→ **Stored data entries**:
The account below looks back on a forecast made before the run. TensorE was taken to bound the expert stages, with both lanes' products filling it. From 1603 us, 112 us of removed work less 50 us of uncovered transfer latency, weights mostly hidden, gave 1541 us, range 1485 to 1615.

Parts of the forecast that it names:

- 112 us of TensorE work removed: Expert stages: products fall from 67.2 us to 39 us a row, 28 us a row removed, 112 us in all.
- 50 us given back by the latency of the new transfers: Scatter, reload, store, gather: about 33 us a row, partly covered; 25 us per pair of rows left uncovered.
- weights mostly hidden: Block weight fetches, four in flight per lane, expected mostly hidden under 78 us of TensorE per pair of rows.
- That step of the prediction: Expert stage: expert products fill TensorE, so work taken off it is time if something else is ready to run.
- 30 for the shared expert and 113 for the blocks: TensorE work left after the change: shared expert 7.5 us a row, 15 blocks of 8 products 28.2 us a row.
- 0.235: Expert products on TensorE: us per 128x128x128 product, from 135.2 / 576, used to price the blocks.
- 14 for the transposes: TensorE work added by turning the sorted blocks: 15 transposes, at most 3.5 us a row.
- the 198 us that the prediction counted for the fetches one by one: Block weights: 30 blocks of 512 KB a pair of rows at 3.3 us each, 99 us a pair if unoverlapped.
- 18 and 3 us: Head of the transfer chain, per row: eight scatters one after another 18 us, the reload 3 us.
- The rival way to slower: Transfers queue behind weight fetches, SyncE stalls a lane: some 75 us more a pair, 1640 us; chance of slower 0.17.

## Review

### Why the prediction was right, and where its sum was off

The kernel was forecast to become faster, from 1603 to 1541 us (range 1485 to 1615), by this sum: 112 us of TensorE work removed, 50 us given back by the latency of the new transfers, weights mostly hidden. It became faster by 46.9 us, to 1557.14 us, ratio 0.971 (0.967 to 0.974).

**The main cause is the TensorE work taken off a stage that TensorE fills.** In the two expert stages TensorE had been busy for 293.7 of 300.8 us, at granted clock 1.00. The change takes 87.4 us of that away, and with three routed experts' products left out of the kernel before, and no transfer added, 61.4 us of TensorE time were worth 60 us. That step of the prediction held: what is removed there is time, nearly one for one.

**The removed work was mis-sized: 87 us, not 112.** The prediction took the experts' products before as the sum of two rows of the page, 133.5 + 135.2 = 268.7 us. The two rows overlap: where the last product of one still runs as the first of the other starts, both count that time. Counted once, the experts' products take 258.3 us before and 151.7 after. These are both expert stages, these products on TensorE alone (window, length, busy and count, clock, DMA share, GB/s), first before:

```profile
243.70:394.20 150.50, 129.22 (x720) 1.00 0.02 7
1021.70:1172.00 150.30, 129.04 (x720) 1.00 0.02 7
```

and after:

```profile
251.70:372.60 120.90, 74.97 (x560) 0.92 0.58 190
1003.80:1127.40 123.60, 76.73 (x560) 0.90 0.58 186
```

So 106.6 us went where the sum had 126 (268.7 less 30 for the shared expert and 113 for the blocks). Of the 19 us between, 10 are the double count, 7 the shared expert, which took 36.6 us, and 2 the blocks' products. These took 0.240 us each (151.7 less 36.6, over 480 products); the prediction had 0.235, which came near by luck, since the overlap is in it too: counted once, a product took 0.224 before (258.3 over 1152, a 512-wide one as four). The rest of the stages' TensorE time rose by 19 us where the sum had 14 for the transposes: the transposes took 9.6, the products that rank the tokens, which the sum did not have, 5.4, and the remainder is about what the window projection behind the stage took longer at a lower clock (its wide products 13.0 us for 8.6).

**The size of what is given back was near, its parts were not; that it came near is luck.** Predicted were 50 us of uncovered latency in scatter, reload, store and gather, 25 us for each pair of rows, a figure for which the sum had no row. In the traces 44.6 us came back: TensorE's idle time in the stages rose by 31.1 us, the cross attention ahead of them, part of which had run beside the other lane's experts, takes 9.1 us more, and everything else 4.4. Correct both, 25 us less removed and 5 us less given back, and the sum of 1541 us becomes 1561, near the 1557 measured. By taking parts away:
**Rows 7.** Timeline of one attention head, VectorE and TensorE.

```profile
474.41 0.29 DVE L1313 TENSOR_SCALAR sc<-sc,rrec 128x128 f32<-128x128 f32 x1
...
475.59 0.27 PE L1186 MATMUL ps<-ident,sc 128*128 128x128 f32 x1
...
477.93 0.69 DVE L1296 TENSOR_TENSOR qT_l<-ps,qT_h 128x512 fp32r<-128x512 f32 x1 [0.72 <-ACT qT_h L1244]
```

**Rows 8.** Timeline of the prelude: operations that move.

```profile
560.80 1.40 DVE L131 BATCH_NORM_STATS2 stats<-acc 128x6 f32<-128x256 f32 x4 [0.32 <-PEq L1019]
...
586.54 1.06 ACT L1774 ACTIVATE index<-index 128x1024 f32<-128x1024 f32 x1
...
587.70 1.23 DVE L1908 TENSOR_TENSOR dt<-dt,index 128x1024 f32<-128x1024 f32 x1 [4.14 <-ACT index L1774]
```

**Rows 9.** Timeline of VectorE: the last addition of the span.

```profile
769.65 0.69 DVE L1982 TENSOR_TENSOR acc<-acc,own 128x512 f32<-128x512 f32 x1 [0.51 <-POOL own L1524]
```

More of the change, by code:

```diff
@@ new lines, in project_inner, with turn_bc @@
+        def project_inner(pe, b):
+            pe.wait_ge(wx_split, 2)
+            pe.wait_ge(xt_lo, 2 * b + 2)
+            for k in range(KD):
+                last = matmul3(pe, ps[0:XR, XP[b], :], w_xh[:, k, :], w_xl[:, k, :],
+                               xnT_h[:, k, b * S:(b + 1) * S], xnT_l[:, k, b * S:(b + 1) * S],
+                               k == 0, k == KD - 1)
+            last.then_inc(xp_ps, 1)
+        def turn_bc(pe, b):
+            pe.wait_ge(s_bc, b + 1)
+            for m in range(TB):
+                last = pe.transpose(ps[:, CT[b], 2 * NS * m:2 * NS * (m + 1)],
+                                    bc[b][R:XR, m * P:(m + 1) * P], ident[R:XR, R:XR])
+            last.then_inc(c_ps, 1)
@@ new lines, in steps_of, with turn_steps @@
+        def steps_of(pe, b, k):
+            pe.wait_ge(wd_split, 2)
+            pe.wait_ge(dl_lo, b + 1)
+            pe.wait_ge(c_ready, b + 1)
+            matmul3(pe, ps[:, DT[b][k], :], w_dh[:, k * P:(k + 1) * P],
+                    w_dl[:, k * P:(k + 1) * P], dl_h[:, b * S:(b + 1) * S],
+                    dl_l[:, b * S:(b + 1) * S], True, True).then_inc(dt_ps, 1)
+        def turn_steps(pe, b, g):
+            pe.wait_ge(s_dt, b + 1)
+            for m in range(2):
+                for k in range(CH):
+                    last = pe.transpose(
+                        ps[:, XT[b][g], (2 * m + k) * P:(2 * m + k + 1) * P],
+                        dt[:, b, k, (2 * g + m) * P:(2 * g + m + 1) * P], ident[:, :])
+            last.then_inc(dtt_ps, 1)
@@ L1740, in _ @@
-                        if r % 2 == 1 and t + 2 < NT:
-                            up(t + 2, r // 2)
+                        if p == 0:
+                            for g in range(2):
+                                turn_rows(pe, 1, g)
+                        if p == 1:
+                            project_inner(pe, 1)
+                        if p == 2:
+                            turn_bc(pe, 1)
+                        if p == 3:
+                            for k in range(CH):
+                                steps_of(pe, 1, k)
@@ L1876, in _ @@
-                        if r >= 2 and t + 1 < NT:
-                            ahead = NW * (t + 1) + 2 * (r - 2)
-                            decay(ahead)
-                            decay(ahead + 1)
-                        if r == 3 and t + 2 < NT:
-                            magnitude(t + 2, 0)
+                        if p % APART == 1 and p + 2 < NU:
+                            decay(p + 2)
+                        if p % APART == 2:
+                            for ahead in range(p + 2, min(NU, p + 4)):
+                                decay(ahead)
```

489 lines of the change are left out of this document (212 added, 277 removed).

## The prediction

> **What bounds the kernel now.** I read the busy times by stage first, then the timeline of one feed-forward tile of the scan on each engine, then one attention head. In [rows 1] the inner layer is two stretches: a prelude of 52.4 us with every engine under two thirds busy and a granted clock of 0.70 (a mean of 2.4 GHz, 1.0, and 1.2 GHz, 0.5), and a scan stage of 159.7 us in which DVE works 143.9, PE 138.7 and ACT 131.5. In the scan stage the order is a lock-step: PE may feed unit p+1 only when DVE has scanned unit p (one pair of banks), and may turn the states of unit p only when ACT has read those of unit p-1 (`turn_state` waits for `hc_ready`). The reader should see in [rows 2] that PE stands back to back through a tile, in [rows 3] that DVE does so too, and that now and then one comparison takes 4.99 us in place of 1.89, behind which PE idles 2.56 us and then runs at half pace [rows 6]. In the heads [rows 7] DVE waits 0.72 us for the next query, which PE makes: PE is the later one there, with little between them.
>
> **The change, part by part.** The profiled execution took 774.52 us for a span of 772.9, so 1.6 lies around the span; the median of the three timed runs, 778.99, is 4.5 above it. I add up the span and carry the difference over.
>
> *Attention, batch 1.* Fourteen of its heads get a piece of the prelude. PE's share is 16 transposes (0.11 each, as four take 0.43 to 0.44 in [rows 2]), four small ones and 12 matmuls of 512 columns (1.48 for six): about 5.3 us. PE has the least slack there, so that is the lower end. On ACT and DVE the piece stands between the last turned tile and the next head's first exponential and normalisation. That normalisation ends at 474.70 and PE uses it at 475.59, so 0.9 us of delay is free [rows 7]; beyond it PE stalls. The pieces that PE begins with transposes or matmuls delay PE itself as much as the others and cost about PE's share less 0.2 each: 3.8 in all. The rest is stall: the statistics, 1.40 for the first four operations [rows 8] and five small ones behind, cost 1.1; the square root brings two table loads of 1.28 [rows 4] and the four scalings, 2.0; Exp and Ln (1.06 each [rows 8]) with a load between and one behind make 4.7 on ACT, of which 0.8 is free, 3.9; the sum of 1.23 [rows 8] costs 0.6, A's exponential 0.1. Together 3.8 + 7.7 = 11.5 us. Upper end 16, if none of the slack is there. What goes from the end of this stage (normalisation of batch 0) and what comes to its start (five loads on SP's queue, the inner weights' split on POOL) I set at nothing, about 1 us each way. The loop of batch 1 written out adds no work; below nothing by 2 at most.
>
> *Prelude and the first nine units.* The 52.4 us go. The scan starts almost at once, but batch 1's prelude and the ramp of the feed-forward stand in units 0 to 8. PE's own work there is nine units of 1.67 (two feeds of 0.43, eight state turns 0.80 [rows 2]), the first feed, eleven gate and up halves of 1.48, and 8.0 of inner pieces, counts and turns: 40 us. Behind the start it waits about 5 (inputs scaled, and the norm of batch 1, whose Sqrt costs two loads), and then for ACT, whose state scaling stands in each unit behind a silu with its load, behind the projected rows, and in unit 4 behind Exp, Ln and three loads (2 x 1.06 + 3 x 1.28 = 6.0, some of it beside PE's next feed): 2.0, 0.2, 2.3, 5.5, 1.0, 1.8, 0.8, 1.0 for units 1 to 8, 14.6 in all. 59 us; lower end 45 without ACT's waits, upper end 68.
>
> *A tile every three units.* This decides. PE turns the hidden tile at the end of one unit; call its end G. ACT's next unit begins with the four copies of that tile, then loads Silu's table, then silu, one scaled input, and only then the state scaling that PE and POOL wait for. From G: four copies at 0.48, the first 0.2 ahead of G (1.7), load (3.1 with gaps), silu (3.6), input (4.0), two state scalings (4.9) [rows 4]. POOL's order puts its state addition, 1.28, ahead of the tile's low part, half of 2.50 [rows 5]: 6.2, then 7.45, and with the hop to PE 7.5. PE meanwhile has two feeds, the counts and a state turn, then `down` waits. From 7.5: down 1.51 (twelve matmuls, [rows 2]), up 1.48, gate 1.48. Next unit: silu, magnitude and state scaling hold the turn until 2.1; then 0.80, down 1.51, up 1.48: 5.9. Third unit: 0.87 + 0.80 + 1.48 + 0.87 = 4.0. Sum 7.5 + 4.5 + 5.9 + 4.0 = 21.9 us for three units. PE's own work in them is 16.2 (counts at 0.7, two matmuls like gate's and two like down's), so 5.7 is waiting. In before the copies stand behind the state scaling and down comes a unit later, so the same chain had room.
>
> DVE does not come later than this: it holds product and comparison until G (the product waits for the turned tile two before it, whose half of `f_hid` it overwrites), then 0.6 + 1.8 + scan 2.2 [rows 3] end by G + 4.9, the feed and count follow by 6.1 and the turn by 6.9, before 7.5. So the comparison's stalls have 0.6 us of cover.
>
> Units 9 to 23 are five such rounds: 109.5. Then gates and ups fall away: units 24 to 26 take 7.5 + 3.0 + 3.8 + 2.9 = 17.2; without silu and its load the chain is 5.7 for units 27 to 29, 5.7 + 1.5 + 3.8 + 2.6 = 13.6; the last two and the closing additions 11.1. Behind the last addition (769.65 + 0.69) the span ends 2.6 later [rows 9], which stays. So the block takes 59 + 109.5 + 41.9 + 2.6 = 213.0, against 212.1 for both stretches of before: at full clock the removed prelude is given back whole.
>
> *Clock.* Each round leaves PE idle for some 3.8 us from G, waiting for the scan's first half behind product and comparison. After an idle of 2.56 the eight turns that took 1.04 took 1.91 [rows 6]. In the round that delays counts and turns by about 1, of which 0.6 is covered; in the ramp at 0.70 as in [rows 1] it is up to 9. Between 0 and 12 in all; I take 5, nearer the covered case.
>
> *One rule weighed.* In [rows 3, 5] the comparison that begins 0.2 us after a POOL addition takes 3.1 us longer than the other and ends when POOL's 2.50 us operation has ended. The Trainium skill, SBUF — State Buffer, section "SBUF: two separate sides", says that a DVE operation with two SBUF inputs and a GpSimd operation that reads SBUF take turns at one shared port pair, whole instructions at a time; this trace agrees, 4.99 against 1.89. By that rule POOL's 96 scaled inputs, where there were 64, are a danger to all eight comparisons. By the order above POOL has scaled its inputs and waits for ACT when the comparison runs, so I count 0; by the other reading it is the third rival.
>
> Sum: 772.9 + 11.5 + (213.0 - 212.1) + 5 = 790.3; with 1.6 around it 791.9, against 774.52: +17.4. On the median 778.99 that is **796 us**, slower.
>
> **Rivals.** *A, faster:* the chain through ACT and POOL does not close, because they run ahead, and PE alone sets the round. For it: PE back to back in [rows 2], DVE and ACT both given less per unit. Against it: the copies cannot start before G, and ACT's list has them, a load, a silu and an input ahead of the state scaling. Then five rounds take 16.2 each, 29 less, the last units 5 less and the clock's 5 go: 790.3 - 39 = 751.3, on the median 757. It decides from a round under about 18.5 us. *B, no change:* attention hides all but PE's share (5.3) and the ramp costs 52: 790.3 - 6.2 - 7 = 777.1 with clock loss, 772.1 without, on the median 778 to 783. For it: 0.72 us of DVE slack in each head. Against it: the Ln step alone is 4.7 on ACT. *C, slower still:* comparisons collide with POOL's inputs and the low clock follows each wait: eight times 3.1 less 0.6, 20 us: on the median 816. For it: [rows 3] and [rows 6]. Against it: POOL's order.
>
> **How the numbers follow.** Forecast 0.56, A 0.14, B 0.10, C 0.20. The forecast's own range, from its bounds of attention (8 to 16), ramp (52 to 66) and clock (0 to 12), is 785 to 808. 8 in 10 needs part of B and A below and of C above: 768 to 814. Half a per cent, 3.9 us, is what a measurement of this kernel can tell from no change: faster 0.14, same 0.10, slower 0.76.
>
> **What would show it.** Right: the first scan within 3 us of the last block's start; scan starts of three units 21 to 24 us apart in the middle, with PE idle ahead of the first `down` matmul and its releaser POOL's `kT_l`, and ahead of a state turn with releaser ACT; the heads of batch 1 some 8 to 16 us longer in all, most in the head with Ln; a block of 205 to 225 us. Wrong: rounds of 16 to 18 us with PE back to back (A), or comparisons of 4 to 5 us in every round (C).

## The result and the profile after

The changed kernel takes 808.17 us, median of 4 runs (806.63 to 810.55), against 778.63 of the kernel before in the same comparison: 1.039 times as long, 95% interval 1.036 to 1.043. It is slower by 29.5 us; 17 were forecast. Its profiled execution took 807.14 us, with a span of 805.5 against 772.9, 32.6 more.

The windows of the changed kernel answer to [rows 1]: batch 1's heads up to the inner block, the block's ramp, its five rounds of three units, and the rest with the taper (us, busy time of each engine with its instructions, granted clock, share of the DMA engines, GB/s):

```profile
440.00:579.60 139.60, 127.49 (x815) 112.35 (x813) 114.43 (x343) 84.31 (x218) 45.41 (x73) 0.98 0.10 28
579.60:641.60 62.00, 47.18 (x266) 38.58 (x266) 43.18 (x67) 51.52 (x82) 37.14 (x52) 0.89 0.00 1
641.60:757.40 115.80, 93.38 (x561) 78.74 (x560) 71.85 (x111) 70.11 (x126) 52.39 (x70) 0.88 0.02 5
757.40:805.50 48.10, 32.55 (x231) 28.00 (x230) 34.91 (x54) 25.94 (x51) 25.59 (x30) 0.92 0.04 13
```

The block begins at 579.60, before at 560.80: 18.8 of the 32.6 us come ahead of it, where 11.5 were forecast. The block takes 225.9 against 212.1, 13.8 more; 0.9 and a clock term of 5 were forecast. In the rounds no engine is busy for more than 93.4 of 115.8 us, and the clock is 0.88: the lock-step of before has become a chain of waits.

→ **PROBLEM TO WORK ON**:
Set down the lines of the records exactly, from the first one through the line containing "- weights mostly", and add nothing else.

→ **COMPLETED EXERCISE**:
The account below looks back on a forecast made before the run. TensorE was taken to bound the expert stages, with both lanes' products filling it. From 1603 us, 112 us of removed work less 50 us of uncovered transfer latency, weights mostly hidden, gave 1541 us, range 1485 to 1615.

Parts of the forecast that it names:

- 112 us of TensorE work removed: Expert stages: products fall from 67.2 us to 39 us a row, 28 us a row removed, 112 us in all.
- 50 us given back by the latency of the new transfers: Scatter, reload, store, gather: about 33 us a row, partly covered; 25 us per pair of rows left uncovered.
- weights mostly hidden: Block weight fetches, four in flight per lane, expected mostly hidden under 78 us of TensorE per pair of rows.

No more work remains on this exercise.